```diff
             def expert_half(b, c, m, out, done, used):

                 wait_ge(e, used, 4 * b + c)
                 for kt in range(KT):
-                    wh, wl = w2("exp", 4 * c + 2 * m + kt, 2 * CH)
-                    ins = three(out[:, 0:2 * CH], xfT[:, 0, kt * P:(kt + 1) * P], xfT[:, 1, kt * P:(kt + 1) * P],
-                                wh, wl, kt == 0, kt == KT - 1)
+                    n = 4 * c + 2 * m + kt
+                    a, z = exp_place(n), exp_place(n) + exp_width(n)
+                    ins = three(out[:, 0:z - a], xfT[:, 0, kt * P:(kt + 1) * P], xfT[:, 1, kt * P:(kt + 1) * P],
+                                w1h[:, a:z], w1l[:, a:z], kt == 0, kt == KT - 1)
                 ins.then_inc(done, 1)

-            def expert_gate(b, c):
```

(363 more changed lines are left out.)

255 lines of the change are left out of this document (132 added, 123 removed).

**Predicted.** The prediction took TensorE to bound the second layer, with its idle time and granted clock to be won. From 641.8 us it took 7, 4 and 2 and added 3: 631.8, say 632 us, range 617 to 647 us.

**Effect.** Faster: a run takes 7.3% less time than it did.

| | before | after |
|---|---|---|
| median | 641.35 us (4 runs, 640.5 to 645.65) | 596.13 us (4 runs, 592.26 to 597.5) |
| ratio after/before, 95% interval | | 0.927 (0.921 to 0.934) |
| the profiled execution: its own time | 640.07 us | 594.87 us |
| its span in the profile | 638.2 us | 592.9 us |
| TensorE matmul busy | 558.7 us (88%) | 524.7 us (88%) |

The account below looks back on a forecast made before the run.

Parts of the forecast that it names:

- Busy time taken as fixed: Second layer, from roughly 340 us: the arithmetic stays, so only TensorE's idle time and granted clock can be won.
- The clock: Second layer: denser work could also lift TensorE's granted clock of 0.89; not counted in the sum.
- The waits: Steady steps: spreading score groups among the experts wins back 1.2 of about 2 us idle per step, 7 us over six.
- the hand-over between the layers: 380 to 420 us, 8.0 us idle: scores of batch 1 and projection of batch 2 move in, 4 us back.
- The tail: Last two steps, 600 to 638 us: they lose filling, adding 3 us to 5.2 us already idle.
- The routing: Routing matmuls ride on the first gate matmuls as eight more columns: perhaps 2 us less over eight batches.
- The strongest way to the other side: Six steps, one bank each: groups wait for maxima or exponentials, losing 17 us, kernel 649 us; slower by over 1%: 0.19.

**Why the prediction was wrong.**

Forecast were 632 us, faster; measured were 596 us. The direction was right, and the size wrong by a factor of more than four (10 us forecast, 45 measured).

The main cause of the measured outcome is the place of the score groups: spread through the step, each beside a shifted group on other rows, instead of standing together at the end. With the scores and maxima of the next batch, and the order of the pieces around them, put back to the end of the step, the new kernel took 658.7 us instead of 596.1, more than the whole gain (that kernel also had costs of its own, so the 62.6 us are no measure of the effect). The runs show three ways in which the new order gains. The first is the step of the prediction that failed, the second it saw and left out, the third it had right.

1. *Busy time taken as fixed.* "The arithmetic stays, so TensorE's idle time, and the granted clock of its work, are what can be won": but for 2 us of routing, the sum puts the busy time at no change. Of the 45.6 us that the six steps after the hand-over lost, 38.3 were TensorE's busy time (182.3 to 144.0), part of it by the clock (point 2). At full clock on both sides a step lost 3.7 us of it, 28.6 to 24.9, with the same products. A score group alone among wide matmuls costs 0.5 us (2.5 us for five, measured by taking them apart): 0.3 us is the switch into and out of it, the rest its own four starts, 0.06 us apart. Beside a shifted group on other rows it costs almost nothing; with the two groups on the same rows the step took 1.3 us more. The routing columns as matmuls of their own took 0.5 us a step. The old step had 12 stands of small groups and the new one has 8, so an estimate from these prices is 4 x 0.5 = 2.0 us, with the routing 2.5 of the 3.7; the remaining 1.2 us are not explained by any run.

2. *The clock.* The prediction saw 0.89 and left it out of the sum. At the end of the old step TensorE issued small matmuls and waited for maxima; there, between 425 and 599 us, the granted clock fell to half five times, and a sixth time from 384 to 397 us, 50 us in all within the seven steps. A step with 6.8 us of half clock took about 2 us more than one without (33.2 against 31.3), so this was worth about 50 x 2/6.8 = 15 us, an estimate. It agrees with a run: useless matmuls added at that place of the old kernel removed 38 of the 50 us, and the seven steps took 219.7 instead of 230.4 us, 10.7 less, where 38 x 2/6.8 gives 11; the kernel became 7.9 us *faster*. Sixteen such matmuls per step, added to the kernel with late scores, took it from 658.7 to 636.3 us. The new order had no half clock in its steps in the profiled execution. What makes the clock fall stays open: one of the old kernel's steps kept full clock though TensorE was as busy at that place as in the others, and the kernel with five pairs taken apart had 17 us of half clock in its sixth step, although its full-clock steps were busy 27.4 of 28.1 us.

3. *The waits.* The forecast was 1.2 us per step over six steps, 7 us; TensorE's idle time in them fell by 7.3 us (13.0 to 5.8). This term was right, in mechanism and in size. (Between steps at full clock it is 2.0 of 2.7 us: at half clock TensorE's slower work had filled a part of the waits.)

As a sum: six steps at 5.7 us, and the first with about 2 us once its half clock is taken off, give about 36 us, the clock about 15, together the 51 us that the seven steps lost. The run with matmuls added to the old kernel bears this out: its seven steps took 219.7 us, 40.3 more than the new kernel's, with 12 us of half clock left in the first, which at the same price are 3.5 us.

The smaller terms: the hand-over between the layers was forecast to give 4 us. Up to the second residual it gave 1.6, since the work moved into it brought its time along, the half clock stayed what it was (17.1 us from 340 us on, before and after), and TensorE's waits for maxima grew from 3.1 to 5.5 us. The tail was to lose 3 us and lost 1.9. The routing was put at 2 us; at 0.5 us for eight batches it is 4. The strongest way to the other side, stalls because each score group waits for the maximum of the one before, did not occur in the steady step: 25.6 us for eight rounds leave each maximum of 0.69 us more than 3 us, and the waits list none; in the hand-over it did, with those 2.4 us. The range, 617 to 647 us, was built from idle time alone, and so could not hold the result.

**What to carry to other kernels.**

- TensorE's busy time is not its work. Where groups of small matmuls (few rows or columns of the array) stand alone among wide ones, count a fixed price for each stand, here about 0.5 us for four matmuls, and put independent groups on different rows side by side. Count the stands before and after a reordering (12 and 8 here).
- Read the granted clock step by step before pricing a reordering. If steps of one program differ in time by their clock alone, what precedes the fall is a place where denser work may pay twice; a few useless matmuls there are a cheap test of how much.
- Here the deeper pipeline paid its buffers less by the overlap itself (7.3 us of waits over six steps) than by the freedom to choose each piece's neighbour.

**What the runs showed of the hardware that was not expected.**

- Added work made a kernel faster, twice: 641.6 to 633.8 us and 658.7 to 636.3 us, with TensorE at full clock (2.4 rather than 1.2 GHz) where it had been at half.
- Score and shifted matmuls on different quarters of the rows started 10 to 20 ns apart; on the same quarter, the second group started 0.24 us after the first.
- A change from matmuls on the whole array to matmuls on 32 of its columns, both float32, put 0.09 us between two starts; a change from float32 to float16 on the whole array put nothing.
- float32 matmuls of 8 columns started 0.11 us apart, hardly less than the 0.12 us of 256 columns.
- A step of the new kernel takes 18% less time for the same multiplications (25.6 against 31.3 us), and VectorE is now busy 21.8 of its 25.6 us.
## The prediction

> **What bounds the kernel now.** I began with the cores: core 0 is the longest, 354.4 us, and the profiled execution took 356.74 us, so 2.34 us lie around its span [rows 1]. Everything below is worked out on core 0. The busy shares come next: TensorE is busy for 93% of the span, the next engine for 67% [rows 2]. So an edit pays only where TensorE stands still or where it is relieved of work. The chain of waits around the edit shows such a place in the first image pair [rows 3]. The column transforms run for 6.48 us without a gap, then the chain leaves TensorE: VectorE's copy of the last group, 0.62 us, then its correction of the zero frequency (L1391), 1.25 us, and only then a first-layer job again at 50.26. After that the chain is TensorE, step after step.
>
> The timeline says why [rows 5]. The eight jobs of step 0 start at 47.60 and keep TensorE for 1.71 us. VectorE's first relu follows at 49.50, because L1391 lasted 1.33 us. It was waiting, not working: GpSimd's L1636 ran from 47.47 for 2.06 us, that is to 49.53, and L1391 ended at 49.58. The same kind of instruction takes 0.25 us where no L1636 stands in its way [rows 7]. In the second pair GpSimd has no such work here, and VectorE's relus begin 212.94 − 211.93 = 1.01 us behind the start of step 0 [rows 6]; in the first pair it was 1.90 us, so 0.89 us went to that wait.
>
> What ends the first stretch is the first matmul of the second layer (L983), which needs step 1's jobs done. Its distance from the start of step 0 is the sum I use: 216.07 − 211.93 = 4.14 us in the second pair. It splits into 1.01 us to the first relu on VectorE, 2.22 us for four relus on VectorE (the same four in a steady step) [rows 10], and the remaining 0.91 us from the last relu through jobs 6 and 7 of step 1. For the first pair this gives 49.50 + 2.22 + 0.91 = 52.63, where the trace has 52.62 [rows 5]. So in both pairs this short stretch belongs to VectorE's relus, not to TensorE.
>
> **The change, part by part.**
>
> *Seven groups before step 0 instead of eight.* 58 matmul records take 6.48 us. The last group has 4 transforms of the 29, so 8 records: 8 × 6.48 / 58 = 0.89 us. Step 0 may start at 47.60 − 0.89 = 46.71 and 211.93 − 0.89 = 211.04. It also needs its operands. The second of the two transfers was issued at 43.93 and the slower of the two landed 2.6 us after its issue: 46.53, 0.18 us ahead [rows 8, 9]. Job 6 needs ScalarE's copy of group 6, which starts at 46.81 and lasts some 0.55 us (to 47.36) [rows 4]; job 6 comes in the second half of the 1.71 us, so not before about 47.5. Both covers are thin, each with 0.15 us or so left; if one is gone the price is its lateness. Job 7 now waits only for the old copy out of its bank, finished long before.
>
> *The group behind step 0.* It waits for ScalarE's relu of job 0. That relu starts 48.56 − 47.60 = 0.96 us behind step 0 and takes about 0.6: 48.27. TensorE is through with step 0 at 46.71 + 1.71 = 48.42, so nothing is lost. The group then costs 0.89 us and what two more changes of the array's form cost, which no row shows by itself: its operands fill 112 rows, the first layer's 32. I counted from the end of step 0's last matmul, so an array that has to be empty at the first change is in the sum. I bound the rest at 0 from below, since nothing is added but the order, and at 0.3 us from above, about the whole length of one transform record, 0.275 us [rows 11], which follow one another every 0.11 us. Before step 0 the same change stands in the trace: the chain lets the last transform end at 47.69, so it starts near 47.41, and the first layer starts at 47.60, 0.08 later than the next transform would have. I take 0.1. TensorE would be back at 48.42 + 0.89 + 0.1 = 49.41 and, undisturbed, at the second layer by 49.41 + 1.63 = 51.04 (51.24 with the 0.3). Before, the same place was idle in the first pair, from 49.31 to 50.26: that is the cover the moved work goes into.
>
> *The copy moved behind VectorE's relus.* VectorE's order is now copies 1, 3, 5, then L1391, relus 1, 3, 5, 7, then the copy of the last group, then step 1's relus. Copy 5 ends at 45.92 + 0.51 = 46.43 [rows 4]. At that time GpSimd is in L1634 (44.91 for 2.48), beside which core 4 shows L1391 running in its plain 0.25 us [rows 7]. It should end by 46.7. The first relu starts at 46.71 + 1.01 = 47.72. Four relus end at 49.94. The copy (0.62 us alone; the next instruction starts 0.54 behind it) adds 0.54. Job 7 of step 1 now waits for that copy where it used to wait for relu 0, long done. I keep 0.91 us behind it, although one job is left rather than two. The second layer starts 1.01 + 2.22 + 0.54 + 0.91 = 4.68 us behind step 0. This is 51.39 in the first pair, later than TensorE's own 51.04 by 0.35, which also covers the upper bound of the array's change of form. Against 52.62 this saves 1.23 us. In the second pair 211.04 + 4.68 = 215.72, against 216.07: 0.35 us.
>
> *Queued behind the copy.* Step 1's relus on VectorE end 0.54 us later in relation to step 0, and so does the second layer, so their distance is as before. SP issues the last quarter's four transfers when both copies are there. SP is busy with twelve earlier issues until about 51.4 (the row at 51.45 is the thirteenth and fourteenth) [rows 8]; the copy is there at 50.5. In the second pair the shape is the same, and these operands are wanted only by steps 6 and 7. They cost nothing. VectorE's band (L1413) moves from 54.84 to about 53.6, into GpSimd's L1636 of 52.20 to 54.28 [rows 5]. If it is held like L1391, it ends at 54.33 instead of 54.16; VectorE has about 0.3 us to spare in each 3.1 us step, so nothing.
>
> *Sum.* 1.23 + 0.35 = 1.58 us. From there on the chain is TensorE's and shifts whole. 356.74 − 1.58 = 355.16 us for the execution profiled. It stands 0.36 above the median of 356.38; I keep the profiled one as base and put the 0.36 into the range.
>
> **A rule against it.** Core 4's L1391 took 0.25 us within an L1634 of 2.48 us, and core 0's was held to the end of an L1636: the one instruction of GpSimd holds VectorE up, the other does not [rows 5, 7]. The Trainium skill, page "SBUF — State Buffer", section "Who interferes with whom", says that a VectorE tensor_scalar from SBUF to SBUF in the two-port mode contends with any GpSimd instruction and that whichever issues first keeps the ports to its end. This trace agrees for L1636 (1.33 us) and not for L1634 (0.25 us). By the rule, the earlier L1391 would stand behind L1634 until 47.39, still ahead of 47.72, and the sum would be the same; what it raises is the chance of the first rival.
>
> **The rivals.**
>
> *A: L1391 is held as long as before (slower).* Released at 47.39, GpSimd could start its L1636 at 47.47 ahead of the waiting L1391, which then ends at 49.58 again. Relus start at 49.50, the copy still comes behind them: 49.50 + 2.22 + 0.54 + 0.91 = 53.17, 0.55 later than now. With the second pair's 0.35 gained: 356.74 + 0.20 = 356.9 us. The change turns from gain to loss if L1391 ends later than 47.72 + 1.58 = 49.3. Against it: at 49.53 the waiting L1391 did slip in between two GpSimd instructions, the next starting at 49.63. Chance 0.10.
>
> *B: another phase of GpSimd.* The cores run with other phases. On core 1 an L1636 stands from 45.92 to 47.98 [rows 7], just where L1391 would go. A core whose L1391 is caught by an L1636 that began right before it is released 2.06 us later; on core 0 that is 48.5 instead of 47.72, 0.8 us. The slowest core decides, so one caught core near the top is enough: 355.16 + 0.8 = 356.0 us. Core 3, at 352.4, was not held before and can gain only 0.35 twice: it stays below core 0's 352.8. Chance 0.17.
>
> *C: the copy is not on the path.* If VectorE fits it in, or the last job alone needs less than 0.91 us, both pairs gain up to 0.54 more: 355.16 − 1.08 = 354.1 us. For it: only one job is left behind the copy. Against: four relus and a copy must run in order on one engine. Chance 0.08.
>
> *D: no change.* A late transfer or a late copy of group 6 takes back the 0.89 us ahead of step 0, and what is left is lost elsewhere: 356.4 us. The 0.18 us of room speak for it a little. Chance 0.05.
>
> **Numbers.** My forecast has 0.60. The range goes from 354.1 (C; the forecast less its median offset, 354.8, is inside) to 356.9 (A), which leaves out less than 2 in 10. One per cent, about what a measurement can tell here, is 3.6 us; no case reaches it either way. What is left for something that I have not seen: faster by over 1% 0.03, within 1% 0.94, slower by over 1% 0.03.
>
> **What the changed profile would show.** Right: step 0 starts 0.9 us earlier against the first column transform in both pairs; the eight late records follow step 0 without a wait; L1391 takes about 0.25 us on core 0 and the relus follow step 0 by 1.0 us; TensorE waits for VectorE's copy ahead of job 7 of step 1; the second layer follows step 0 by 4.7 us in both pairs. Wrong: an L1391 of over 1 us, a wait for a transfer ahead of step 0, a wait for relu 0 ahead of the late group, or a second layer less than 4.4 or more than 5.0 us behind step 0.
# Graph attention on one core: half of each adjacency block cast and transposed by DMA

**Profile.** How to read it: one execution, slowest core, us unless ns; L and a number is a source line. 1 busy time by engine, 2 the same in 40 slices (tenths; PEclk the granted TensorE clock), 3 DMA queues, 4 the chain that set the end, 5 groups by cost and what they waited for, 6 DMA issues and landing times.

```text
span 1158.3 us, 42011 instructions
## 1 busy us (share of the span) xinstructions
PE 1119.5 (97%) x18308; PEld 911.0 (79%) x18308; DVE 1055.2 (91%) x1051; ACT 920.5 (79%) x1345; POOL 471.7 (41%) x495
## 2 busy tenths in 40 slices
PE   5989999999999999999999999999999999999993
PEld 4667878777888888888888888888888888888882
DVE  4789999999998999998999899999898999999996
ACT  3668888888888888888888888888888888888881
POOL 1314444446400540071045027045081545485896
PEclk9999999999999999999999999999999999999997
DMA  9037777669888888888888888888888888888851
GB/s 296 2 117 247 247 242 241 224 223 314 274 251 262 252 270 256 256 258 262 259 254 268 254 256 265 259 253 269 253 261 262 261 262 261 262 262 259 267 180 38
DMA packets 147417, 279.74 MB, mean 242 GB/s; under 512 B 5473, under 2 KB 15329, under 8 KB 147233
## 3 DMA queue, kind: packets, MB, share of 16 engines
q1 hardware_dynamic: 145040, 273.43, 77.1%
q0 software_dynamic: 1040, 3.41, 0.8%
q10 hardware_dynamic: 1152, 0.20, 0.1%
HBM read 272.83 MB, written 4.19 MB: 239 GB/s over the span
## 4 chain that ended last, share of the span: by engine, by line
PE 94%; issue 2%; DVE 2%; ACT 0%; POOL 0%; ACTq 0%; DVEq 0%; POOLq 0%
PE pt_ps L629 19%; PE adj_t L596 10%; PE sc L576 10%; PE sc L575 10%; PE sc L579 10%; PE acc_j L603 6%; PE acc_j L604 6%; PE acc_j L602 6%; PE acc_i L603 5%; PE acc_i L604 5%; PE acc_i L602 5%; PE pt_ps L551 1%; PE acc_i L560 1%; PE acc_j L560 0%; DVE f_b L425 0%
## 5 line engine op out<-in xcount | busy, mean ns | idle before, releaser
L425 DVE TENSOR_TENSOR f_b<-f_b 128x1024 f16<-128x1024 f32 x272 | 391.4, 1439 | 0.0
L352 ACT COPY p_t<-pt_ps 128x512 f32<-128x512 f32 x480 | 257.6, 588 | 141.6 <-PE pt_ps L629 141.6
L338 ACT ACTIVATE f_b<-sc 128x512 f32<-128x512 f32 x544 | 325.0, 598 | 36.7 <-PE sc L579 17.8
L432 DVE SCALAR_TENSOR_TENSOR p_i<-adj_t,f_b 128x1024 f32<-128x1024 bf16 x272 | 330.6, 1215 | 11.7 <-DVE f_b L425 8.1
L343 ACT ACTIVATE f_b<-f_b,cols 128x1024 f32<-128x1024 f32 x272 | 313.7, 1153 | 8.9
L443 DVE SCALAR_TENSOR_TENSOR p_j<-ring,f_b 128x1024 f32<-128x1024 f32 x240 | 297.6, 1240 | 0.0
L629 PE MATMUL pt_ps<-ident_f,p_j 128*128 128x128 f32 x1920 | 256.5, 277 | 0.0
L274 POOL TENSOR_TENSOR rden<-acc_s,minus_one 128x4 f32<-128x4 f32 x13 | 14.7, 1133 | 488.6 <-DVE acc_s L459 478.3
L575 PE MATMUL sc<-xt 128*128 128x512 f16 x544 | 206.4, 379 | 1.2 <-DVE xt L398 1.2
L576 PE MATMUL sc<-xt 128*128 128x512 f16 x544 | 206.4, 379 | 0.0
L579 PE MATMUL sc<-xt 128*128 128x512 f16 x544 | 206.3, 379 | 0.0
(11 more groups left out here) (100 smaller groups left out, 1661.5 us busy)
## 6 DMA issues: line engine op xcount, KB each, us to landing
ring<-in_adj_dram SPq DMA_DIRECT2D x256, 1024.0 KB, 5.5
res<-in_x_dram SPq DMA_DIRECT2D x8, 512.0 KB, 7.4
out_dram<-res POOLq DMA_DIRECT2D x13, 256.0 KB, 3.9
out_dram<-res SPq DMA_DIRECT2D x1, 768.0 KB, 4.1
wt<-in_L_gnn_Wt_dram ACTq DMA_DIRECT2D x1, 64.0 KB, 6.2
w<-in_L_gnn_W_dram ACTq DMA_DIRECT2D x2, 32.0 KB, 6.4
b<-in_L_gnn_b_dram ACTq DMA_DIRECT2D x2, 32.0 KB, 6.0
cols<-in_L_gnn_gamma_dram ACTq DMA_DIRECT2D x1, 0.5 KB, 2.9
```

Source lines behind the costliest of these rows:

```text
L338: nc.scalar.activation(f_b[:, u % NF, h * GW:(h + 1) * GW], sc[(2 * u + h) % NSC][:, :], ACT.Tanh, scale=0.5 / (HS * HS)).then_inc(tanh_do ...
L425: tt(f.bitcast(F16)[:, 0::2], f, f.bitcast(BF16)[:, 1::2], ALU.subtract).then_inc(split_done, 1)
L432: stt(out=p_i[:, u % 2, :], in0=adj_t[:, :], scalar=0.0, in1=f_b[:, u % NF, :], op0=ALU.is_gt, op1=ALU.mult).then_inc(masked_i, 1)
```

▶ **EXERCISE OBJECTIVE**: The required answer is the run of lines above, starting at the line with "to other kernels.**" and ending at the line with "- float32 matmuls", reproduced exactly with both ends.

▶ **PROBLEM SOLUTION**:
**What to carry to other kernels.**

- TensorE's busy time is not its work. Where groups of small matmuls (few rows or columns of the array) stand alone among wide ones, count a fixed price for each stand, here about 0.5 us for four matmuls, and put independent groups on different rows side by side. Count the stands before and after a reordering (12 and 8 here).
- Read the granted clock step by step before pricing a reordering. If steps of one program differ in time by their clock alone, what precedes the fall is a place where denser work may pay twice; a few useless matmuls there are a cheap test of how much.
- Here the deeper pipeline paid its buffers less by the overlap itself (7.3 us of waits over six steps) than by the freedom to choose each piece's neighbour.

**What the runs showed of the hardware that was not expected.**

- Added work made a kernel faster, twice: 641.6 to 633.8 us and 658.7 to 636.3 us, with TensorE at full clock (2.4 rather than 1.2 GHz) where it had been at half.
- Score and shifted matmuls on different quarters of the rows started 10 to 20 ns apart; on the same quarter, the second group started 0.24 us after the first.
- A change from matmuls on the whole array to matmuls on 32 of its columns, both float32, put 0.09 us between two starts; a change from float32 to float16 on the whole array put nothing.
- float32 matmuls of 8 columns started 0.11 us apart, hardly less than the 0.12 us of 256 columns.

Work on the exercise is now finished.